Whitman La Torra

Out of the Woods

The gas station was dry, and unnaturally bright. It was too late to have such dazzling light. Bright, filled with food, and constantly filled with employees who hate you, it’s a modern day Valhalla. I stalk the shelves searching for something worth taking with me, but everything’s old. The entire store has been here too long, my entire life this store has sat on the edge of town, a harbinger of expansion that never came. I give up on finding anything worth taking with me, and grab a water bottle out of the cooler. Exchanging as few words as possible, I pay and leave.
The path I wore into the earth leads me back to the reservoir. This time of year it’s constantly full. The rain never stops and the reservoir is never empty. I’m sure somewhere all the stones I’ve skipped are collected, wet and moldy. Every day used to be spent lobbing things into the water. I used to think I’d fill up this shitty little lake with my pebbles, that someday the mayor would come to my house outraged that my work had filled what was so carefully excavated. The reservoir never changed though. I take one last glance at the path I etched in my youth before I step off into the woods.
The sky hadn’t cleared for the last four days, even now letting forth a light sprinkle. The leaves steadily dripped onto my head. Drip, step, drip, step. It continued on like this for the first hour as I trudged ever deeper. The last sign of civilization had long since passed all that was left was me, my thoughts, and the ever present dripping sensation. I ran out of things to think about after my tenth examination of a leaf so now I think about thinking. My thoughts chase themselves tirelessly but nothing comes of it. The rain continues to assail my head.
In the distance an owl hoots. It’s a melodic sound repeated in time with my footsteps. Drip, hoot, step. The owl doesn’t have anything to say but it still talks. Why does it talk when no one is listening. I try responding in kind. “Hello” I say after the next hoot, but nothing comes of it. Nothing is worth saying but I speak nonetheless. I talk about my past, I talk about my family, I talk about the town I’ve left behind, but nothing ever gets through to the owl. Soon enough the owl was disappearing behind me and I was left again to listen to the raindrops on my hood.

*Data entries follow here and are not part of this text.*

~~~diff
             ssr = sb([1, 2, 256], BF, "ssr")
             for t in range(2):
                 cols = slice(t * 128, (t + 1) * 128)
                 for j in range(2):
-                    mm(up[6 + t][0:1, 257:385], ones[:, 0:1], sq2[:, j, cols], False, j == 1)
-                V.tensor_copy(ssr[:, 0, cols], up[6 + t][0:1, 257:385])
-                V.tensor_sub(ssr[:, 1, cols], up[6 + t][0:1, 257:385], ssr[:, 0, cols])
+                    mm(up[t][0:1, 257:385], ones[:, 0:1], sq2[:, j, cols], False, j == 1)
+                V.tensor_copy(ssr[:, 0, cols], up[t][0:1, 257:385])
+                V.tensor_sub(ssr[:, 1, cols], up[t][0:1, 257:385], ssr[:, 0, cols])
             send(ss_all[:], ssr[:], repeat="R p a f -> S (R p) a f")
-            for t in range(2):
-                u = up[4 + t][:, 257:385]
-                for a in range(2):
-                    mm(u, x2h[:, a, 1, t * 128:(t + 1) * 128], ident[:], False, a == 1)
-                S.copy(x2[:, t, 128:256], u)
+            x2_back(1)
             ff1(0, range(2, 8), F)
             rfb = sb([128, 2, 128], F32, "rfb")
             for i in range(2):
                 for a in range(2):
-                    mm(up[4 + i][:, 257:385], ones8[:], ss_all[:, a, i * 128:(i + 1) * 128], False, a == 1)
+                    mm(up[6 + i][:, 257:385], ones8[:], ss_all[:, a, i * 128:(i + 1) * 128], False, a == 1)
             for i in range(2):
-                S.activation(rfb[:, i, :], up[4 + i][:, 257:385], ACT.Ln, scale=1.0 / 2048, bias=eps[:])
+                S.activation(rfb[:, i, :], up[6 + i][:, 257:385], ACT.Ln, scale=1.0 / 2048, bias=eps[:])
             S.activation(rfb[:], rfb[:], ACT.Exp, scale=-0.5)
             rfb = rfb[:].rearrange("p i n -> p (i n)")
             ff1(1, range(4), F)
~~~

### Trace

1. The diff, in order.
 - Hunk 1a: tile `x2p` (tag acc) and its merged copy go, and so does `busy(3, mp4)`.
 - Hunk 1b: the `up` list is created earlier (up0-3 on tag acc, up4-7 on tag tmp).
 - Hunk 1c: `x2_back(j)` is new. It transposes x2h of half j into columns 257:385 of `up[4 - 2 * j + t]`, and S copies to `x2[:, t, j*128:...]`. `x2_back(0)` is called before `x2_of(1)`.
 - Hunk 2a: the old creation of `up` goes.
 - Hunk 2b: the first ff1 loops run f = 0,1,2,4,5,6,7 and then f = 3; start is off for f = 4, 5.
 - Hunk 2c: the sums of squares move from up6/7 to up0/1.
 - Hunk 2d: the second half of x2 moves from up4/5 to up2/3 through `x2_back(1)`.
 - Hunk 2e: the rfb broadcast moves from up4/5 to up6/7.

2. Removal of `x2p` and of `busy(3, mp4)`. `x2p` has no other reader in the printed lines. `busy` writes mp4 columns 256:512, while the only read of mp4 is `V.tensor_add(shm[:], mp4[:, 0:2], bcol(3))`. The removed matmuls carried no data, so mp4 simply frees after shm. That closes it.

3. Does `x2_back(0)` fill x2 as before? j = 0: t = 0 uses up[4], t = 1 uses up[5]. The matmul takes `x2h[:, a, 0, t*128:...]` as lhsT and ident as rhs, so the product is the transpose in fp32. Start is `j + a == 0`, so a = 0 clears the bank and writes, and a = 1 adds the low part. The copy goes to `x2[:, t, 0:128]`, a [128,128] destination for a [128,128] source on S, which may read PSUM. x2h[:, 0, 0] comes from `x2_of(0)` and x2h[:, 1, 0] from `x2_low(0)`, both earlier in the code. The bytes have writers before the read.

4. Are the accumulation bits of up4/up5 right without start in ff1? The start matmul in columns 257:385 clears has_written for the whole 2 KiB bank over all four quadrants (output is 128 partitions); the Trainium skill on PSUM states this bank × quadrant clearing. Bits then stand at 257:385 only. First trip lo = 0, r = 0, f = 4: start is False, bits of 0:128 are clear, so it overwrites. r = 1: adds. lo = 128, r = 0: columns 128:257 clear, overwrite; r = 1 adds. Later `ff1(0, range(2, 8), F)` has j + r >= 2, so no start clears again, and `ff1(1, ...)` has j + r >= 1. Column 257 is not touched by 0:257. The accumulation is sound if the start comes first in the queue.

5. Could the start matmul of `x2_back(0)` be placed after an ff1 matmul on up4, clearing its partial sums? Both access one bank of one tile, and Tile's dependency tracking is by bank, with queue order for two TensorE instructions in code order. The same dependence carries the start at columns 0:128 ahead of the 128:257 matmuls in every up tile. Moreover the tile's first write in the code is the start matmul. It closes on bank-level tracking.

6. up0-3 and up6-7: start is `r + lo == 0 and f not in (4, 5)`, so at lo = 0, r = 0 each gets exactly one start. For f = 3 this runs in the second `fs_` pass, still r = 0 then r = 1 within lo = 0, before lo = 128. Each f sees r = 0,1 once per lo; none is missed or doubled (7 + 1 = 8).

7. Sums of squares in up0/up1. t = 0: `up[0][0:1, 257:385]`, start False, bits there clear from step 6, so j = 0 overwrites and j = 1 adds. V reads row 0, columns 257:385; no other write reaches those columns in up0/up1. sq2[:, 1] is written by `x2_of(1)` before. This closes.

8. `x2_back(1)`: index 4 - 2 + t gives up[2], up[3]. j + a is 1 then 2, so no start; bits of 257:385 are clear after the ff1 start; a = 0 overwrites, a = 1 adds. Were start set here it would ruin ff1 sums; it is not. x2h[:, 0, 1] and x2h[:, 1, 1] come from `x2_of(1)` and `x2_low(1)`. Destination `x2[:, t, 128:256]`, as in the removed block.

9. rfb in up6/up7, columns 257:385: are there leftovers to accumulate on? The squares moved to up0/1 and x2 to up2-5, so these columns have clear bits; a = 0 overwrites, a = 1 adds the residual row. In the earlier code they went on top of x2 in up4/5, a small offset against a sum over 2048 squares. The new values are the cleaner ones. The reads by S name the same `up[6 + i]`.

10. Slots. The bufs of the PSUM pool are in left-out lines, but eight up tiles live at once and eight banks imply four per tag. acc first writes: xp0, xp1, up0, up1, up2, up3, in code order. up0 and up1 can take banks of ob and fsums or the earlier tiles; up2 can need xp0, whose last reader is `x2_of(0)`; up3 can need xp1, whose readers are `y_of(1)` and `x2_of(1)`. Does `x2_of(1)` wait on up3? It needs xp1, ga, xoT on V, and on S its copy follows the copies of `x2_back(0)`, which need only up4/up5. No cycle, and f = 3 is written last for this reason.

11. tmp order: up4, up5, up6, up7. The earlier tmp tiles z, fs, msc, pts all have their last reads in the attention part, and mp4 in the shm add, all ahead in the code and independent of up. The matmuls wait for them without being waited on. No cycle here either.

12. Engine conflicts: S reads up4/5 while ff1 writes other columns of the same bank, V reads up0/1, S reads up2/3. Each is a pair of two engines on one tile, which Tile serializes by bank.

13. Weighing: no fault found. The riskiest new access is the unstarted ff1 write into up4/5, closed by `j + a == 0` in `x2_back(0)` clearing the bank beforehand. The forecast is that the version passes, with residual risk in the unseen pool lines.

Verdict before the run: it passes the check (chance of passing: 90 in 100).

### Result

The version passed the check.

The forest continues to drip onto my head but I still don’t understand it. The wind blows and the trees creek but I don’t get it. The sounds of nature assail my head but never enter my brain. I wonder why I’m supposed to be here. I wonder what’s supposed to be here. The mud has caked my shoes, the fabric has started to soak through. I stop and lean against a tree as I strip out the sneakers tread with a stick. When did the stick fall. Was better for it to grow or better for it to clean my shoes. I walk.

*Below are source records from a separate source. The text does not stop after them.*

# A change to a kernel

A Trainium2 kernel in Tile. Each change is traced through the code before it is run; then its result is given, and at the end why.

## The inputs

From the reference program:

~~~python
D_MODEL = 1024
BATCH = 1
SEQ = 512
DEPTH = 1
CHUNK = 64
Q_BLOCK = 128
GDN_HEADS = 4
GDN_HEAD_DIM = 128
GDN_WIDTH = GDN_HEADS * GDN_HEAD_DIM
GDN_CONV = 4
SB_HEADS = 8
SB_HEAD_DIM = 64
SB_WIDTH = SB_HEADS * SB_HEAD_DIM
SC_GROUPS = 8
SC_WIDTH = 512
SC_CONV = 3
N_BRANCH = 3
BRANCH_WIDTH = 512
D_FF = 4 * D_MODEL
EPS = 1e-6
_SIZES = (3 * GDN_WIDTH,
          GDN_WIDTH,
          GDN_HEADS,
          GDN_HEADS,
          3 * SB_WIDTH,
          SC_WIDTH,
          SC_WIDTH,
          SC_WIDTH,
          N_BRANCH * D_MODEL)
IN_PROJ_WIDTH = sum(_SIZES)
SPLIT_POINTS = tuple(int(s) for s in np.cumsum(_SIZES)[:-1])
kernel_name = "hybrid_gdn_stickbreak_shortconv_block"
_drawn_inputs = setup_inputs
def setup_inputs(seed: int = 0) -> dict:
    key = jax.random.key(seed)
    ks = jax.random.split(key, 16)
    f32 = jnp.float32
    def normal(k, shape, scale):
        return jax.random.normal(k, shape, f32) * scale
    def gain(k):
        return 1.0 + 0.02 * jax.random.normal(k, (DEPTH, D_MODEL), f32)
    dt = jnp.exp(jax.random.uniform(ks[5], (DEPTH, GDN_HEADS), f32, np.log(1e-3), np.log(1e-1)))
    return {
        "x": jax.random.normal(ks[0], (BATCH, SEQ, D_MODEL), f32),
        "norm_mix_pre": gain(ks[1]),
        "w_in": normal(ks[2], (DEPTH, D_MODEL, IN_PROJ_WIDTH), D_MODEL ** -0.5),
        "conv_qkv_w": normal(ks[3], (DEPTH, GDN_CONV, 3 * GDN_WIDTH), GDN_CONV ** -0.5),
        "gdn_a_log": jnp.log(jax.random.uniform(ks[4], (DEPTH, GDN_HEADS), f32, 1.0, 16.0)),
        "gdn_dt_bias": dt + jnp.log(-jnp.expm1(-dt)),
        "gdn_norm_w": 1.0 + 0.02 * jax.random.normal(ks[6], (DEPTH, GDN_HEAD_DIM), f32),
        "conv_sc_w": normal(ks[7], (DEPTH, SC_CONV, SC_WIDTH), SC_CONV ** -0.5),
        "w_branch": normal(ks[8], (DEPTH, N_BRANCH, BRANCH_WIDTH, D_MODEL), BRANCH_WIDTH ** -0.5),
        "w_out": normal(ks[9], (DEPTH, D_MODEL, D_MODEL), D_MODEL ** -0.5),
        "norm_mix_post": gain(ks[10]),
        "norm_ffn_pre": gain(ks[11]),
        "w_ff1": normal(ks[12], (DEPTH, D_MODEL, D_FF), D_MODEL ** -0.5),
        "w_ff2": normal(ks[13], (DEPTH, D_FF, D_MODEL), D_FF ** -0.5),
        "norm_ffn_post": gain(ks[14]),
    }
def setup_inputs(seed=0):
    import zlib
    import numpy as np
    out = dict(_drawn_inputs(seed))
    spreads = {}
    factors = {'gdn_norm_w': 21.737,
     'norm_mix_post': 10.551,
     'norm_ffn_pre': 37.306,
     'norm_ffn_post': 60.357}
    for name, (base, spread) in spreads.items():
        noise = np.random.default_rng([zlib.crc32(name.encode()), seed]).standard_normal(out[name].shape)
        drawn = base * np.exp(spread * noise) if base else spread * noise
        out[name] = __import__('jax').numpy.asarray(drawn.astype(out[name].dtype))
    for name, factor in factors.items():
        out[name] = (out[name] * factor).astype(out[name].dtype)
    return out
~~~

The drizzle has stopped for the moment, but the clouds still hang low. A fluffy white sheet that covers me in misery. The weatherman said that they should have passed by now, yet they still loom over me. Do they know how annoying they are. Someday this will be over, I’ll flee down south and never see these clouds again. They’ll try to follow me but they’ll never survive down south. Those southern clouds know when to move on. They know if you stand you’ll burn your feet. They know to keep moving. I keep walking.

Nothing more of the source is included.